映画『生きる LIVING』/『ザ・ホエール』 | 牧内直哉の「フリートークは人生の切り売り」Part2

映画『生きる LIVING』/『ザ・ホエール』

『生きる LIVING』

公式サイト:https://ikiru-living-movie.jp/

 

黒澤明監督の名作映画「生きる」を、

ノーベル賞作家カズオ・イシグロ氏の脚本でリメイクしたイギリス映画です。

なんで今これなの?と思いながらも、気にはなったので鑑賞。

といっても、え~と、もう1カ月前に観たので記憶が・・・(^_^;)

 

黒澤監督の生きるは2016年に午前十時の映画祭で観ました。

リメイクの本作は割とオリジナルに忠実に描かれていました。

といっても、細かい違いはありますよ。舞台もロンドンだし。

時代設定は1953年です。
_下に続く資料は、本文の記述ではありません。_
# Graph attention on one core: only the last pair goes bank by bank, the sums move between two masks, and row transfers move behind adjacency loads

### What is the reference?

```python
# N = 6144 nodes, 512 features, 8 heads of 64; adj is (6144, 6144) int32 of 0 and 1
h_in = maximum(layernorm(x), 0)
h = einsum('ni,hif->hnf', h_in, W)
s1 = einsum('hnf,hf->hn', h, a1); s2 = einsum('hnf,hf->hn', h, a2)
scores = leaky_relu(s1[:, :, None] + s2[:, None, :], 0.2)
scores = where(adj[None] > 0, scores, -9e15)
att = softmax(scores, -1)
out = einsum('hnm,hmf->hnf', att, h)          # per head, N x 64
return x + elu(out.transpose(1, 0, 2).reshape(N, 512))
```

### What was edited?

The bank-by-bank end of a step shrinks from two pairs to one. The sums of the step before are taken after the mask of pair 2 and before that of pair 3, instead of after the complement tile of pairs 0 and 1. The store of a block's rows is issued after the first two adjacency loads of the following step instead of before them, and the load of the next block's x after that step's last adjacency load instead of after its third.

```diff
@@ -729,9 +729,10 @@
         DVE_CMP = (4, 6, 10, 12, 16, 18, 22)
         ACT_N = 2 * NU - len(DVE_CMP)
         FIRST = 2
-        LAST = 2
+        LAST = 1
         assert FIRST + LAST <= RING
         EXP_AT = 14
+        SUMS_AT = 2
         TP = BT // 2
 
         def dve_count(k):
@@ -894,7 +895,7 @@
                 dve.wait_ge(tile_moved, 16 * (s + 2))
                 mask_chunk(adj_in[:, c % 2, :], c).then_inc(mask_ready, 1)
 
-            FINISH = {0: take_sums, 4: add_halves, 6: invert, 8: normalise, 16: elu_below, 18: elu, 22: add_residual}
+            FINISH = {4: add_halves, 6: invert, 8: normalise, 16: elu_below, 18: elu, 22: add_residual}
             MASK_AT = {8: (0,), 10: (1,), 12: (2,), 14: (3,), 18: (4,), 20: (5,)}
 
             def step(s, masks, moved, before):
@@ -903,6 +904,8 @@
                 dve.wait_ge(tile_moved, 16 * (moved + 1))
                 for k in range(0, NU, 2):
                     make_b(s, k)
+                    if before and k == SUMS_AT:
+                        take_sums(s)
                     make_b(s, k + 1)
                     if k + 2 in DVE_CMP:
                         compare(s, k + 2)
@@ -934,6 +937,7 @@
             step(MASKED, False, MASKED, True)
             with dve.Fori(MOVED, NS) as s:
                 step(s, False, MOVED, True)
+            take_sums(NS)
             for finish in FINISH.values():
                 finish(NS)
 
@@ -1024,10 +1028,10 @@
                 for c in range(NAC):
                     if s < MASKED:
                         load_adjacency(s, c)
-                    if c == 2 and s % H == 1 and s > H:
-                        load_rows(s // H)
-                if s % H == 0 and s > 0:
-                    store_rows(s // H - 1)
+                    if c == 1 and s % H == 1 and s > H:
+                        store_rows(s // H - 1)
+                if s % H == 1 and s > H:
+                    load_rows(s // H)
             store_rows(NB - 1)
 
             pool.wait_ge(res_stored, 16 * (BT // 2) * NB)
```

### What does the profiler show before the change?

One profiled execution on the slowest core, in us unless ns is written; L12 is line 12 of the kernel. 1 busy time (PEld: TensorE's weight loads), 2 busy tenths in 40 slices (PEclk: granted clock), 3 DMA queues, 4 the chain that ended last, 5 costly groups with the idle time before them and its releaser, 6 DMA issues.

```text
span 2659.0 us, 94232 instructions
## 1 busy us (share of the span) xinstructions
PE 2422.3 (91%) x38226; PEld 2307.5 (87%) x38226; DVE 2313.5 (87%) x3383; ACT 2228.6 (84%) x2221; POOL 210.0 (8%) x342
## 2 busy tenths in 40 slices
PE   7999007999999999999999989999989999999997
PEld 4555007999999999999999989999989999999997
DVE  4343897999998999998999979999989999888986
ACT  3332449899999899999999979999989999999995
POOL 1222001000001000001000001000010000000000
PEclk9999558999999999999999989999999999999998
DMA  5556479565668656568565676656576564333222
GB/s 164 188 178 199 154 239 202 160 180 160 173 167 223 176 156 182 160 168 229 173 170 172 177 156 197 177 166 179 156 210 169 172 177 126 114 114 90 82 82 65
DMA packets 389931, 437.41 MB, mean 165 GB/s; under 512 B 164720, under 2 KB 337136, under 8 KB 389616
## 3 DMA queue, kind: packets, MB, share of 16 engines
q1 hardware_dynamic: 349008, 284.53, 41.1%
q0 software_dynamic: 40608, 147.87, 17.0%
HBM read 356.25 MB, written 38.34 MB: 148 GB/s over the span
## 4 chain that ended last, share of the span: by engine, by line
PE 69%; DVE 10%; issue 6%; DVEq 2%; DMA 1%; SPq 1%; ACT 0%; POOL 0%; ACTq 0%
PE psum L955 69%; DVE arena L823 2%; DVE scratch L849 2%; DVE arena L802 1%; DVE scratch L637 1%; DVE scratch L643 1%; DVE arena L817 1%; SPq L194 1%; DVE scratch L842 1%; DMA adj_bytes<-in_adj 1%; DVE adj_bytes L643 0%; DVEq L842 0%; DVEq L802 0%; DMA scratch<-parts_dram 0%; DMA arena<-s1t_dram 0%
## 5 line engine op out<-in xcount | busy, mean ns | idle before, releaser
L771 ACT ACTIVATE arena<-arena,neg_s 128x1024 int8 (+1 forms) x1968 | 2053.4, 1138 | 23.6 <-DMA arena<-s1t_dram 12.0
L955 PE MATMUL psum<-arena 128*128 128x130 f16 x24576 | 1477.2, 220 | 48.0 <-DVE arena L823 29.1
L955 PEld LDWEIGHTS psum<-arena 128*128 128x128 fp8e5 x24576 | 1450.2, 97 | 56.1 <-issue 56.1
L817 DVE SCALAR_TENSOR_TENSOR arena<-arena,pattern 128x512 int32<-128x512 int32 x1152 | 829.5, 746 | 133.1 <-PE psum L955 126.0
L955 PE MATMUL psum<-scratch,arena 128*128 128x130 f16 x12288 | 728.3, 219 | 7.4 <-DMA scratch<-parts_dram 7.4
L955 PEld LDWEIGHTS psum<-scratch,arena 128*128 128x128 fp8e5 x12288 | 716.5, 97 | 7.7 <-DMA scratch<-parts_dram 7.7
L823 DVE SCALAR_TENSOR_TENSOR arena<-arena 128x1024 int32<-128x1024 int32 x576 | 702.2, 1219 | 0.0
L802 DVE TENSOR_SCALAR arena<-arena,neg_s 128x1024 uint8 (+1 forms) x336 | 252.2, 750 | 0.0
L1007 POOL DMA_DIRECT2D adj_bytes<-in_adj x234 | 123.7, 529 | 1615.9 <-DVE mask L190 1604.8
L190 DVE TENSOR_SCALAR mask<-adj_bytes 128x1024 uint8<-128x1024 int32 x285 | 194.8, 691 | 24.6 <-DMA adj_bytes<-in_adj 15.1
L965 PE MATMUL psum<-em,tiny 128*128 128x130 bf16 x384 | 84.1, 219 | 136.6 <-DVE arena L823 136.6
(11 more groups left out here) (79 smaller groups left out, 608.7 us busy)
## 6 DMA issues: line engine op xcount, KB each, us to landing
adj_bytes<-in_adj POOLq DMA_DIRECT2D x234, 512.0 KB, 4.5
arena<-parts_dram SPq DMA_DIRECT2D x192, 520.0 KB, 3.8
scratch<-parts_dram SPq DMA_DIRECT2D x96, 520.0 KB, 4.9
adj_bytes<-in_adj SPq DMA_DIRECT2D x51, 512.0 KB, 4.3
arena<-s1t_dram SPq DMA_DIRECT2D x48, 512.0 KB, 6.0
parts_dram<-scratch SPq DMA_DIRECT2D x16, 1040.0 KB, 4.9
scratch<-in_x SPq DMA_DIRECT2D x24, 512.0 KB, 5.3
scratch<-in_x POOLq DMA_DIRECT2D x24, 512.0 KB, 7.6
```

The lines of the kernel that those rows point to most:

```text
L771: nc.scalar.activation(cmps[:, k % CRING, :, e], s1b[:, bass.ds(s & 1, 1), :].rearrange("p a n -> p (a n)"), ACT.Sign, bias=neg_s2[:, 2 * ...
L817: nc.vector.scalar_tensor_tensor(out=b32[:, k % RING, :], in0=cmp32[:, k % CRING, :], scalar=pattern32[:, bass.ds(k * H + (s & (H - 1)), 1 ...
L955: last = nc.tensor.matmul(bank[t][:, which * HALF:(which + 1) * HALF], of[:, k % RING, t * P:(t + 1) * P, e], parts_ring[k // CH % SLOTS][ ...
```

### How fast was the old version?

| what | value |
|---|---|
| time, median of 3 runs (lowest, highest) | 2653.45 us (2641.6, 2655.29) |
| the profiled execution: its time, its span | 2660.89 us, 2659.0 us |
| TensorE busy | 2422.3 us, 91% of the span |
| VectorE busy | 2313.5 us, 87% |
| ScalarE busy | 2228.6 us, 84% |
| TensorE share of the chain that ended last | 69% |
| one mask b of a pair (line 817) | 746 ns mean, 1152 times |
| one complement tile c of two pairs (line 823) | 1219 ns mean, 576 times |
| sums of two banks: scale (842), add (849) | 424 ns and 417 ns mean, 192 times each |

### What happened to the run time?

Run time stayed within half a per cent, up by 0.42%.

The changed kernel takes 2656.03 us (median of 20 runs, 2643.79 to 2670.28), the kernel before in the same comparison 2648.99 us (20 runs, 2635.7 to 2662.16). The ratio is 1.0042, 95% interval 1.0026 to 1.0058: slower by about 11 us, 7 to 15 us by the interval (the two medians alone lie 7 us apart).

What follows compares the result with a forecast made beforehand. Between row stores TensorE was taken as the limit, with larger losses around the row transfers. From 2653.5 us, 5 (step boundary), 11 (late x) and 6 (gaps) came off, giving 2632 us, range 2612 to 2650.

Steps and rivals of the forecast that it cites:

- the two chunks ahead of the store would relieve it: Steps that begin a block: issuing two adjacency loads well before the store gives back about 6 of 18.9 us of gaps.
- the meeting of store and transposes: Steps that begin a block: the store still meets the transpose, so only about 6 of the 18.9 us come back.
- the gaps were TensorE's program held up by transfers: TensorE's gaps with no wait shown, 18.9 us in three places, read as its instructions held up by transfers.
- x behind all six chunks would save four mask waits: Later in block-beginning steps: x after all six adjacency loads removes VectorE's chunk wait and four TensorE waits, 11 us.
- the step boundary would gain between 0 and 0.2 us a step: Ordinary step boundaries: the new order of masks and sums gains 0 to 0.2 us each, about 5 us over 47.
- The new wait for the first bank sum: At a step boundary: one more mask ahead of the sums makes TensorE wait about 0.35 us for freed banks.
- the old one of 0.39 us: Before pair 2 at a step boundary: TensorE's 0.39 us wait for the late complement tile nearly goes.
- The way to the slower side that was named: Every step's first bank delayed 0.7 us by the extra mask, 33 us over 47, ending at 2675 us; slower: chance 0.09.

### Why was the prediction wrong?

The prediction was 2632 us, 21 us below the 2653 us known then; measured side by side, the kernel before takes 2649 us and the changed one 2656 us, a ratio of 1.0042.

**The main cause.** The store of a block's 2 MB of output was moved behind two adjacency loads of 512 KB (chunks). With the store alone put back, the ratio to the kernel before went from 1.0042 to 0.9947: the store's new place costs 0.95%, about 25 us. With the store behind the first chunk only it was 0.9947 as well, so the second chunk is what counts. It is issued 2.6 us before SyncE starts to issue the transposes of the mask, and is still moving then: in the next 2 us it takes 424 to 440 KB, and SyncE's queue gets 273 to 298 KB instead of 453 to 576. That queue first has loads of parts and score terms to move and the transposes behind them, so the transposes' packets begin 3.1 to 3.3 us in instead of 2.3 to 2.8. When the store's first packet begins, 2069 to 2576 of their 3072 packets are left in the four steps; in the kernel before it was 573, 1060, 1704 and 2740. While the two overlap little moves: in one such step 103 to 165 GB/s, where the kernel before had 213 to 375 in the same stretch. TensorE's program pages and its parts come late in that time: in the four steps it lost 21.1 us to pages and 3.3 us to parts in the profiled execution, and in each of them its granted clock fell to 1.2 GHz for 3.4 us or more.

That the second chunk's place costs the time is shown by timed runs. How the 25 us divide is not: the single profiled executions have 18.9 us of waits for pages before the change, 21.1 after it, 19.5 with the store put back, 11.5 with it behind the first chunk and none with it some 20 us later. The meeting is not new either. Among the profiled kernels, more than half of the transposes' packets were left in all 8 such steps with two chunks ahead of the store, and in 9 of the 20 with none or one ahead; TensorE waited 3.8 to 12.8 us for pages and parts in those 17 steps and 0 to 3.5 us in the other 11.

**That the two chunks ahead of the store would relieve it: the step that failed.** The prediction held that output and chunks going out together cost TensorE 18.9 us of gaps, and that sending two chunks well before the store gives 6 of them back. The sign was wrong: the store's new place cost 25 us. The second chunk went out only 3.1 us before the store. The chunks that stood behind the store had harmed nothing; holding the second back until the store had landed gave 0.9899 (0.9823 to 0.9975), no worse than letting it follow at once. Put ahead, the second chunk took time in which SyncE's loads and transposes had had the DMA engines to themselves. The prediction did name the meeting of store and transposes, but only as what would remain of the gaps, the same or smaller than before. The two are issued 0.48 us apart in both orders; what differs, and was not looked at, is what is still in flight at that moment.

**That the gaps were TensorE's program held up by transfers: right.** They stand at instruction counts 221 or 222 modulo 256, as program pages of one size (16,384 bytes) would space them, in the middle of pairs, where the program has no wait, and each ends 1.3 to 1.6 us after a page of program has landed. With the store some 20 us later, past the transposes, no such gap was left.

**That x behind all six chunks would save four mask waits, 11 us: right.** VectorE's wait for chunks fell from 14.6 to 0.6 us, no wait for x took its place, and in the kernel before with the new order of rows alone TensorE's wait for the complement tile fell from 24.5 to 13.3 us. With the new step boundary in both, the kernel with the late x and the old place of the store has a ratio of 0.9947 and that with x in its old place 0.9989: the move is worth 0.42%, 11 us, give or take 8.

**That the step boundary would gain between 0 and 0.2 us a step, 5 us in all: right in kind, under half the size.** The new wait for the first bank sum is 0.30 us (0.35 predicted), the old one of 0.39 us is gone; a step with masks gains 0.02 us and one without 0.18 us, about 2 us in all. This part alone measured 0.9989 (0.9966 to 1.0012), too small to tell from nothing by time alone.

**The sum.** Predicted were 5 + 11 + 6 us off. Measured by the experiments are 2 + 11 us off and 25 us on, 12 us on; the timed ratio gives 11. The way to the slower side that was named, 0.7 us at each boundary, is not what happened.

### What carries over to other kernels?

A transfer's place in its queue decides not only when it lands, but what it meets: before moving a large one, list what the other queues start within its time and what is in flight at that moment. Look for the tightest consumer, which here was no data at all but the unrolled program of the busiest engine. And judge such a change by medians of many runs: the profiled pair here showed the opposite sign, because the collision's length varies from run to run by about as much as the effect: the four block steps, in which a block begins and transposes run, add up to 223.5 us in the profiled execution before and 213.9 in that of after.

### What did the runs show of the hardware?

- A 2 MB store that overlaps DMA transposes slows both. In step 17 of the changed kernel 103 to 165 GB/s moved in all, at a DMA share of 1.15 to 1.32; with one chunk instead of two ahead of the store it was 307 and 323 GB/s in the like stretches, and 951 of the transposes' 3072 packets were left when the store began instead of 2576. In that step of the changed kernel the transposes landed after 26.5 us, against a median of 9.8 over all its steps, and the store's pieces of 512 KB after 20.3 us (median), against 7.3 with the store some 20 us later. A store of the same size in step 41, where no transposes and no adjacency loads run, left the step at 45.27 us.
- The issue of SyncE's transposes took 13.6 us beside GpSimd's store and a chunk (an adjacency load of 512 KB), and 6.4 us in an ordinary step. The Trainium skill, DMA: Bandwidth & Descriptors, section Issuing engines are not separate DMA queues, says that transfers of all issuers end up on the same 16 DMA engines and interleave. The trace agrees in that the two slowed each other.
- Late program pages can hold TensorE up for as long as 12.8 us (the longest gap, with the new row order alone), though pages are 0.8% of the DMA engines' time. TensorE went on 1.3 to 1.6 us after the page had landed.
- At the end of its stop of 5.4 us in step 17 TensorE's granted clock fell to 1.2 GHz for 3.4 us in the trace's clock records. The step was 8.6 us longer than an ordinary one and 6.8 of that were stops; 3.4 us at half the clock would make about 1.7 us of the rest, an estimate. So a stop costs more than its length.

オリジナルの制作は1952年でした。

いや~、当時のロンドンの街の風情の映像が素晴らしかったです。

この時代であることの意味としては、癌は今でも大病ですが、

今はもうあの頃ほど不治の病ではないということがあります。

 

ロンドン市役所に勤める主人公、ウィリアムズ課長は余命を知り、

最初は「充実した人生とは?」を模索して回りますが、

最後に公園という自分がここまで生きた証を残しました。

が、本当は余命は関係なくこう生きられたら良いのに・・・と思います。

部下たちも課長が亡くなってすぐは一念発起したのですが、

結局は元の市役所に戻ってしまいました。

にしても、ロンドンでも役場のたらい回しは日本と同じなんですかね。

 

 

『ザ・ホエール』

公式サイト:https://whale-movie.jp/

 

死期の迫った肥満症の男が娘との絆を取り戻そうとする物語です。

『生きる LIVING』と同じ日に鑑賞しました。

こちらも主人公に死期が・・・。こういうことってよくあります。

主演のブレンダン・フレイザー、特殊メイクが凄いです。

彼が演じる主人公チャーリーの肥満度がハンパないです。

自分で気持ち良くなろうと思っても、手が届かないじゃないか!

私、あそこまで肥満じゃないですけど、

痩せよう、とにかく今より痩せよう・・・。そう思いました。

 

チャーリーの部屋の中で物語が成立しています。

普段から映画は予告編以外に予備知識を入れずに鑑賞することが多く、

本作は鑑賞中に「これは演劇がもとになってる?」と思って、

あとで確認したら、サム・D・ハンターによる舞台劇が原作でした。

舞台が転換しない話、実は意外と好きだったりします。

 

チャーリーはもともとそうなのか、そうなってしまったのか、

なかなかにありがちな自分勝手さで生きながらえております。

友だちで主治医でもあるリズ、元妻、娘、その他、家にやってきます。

娘は学校や家庭などに問題を抱え、家庭を捨てた父に悪態はつきますが、

そんな彼女も含め、皆それぞれの形でチャーリーのことが好きでして、

そこはちょっと羨ましい・・・は、さすがに隣の芝生は青く見えすぎでしょうか。

 

チャーリーは娘の『白鯨』の感想エッセイを多分に評価していました。

文章にかぎらず、表現の世界において、

学習段階における客観的な答は自己における正解とは限らない。

人生の答は形式的なものではなく、自分自身の正直な想いの中にあるのです。

最後は娘がそのエッセイを読み聞かせてくれて、

チャーリーの心は救われて天国に旅立った。と解釈しております。

 

人が人を救うなんてことは、実際にはおいそれとできることではありません。

でも、「救いたい」という想いは「愛」として行動にすることはできるんですね。

宗教で救われる人もいます。が、それは能動的な信仰によるものでして、

宗教側が「救われます」と人を勧誘するのは、これはビジネスだと思います。